И двинулись вперед. Они шли, так плотно прижимаясь друг к другу, что издали сливались в единый спичечный частокол, без просветов, без лазеек. И только переломленные в пояснице «ветераны» вихляли своей нижней спичечной частью, оставляя узенькие зазоры. Было такое ощущение, что они спускаются с горы или холма, потому что задние ряды все время возвышались над передними и их головы нахально торчали поверх предыдущего, ряда. Когда они подходили совсем близко, Никита чувствовал, как его начинает тошнить от ужаса, от неотвратимой опасности, которую несло их приближение. Он задыхался, липкий пот заливал глаза, размывал очертания спичечной армии. Никита кричал: «Мама, мамочка!» На лоб ложилась знакомая прохладная рука, и спичечные ряды рассыпались. А Никита проваливался в блаженное забытье без видений. Потом снова и снова шли рядами спички, и опять Никита ощущал на горящем лбу, как спасение, прохладную мамину руку.

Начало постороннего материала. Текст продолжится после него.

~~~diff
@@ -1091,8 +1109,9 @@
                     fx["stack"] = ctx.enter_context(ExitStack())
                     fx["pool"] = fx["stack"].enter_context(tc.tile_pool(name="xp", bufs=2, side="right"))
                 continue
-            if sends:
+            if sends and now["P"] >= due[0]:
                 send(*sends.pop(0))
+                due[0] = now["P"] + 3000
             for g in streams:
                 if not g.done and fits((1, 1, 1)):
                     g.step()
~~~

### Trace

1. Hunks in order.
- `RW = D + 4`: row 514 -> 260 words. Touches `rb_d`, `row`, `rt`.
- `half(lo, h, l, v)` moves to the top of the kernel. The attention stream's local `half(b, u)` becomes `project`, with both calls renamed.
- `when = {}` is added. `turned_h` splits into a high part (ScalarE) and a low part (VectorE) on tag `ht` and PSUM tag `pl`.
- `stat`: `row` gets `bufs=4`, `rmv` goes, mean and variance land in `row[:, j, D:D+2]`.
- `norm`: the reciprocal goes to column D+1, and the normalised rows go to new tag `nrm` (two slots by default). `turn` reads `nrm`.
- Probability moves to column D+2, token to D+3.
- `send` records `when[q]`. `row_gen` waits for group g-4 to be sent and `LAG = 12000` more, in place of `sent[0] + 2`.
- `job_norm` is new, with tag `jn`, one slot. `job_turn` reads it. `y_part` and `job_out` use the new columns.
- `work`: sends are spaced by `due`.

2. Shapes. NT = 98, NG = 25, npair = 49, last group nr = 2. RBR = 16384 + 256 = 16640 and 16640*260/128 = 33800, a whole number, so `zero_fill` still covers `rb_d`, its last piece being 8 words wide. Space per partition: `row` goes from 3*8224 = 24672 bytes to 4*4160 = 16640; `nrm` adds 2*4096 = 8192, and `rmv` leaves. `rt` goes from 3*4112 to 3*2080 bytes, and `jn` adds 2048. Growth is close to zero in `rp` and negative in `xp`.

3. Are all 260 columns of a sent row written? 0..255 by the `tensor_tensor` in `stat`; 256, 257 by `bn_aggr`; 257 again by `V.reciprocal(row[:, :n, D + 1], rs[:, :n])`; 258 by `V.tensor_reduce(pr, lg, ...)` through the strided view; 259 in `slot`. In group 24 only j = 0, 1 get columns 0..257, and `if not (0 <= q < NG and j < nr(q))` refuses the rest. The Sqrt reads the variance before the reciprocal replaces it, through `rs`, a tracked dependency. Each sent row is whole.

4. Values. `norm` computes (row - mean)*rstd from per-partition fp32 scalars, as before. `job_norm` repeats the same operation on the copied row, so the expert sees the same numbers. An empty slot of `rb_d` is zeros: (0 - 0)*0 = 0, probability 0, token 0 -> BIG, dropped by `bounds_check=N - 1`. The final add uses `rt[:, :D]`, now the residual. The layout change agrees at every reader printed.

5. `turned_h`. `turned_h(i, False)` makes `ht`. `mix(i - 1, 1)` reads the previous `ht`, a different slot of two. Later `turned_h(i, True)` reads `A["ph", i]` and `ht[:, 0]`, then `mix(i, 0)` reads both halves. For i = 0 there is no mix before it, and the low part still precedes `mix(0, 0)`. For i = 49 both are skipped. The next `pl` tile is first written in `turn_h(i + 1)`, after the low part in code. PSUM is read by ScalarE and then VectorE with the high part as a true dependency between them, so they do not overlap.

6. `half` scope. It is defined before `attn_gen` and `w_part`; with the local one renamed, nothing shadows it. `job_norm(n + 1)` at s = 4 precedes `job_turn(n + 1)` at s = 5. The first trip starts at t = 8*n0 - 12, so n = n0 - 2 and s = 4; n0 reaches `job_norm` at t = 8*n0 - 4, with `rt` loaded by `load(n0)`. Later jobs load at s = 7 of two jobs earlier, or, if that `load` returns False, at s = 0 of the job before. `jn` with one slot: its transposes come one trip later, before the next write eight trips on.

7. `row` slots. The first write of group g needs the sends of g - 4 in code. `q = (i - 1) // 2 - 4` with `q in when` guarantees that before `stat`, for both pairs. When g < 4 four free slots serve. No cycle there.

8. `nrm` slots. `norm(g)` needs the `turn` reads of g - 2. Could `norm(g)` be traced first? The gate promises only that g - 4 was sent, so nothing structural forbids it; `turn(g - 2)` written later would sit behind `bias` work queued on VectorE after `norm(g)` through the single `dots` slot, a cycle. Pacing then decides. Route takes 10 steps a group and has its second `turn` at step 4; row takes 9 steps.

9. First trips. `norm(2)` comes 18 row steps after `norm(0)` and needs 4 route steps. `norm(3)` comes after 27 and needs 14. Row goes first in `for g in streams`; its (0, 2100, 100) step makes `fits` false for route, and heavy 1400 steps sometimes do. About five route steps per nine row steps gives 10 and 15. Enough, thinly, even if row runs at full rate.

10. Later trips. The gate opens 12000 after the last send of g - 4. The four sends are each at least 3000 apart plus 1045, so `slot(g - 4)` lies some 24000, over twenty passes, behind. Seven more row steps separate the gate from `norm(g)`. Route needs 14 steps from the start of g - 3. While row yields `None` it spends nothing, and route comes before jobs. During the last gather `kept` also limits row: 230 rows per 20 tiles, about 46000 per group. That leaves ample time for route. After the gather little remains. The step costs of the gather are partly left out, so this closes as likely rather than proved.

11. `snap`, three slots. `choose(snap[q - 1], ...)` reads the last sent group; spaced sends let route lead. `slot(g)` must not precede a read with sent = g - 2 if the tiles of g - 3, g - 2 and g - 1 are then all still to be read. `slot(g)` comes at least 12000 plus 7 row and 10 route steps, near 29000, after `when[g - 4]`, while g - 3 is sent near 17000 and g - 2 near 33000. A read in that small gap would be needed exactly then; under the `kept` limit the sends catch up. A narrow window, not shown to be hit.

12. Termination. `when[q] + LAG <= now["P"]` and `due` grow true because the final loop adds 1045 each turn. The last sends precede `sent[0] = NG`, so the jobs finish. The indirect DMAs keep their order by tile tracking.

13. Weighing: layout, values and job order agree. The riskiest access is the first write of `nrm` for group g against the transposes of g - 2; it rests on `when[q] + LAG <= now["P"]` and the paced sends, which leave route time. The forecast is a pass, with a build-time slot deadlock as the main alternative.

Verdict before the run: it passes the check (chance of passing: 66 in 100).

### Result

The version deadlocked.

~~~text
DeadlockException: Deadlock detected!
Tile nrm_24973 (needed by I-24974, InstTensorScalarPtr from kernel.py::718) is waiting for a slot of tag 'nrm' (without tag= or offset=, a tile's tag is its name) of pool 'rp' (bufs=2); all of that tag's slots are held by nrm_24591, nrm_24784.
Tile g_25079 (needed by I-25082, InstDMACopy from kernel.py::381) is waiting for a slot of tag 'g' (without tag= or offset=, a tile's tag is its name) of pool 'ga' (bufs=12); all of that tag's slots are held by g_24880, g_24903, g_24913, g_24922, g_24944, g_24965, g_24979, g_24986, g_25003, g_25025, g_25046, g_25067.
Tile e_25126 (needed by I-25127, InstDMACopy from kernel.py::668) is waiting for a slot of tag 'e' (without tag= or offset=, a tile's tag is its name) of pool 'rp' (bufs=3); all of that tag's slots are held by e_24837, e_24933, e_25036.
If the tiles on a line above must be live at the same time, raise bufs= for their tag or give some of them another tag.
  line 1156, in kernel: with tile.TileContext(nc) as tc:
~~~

На этот раз рука была шершавая, незнакомая, но спички все равно разваливались от ее вторжения в горячечный бред. Временами наваливались какие-то плотные подушки. Они были легкие, почти невесомые, но Никита кожей ощущал их плотность. Он как бы становился сам этими подушками и чувствовал, как его тело разрастается до их размеров, разбухает и делается таким же невесомым. Плотность подушек разряжалась, и тело Никиты тоже разряжалось, казалось, каждая клетка отделяется от другой, парит, кружит в невесомости, а потом снова стягивается в тугую, плотную массу. Временами тело Никиты вдруг словно выныривало в какое-то другое измерение, наполненное противным непрерывным звоном. Никита начинал чувствовать свинцовую тяжесть век, которые никак не удавалось приподнять. Изнутри расползалась по телу нестерпимая боль. Никита понимал, что лучше не пытаться отодрать неподъемные веки — тогда боль превратится в сплошной хриплый вой над рыжими сопками. И все же он усилием воли приподнимал веки и, увидев сквозь розоватый туман два белых торчащих крыла на зависшем над ним незнакомом лице, вновь и вновь собирал остатки сил и, преодолевая боль, прыгал на удаляющуюся за сопку спину, стискивал зубы на чужой соленой шее и опрокидывался в пустоту, где толпились на горизонте ряды ненавистных спичек.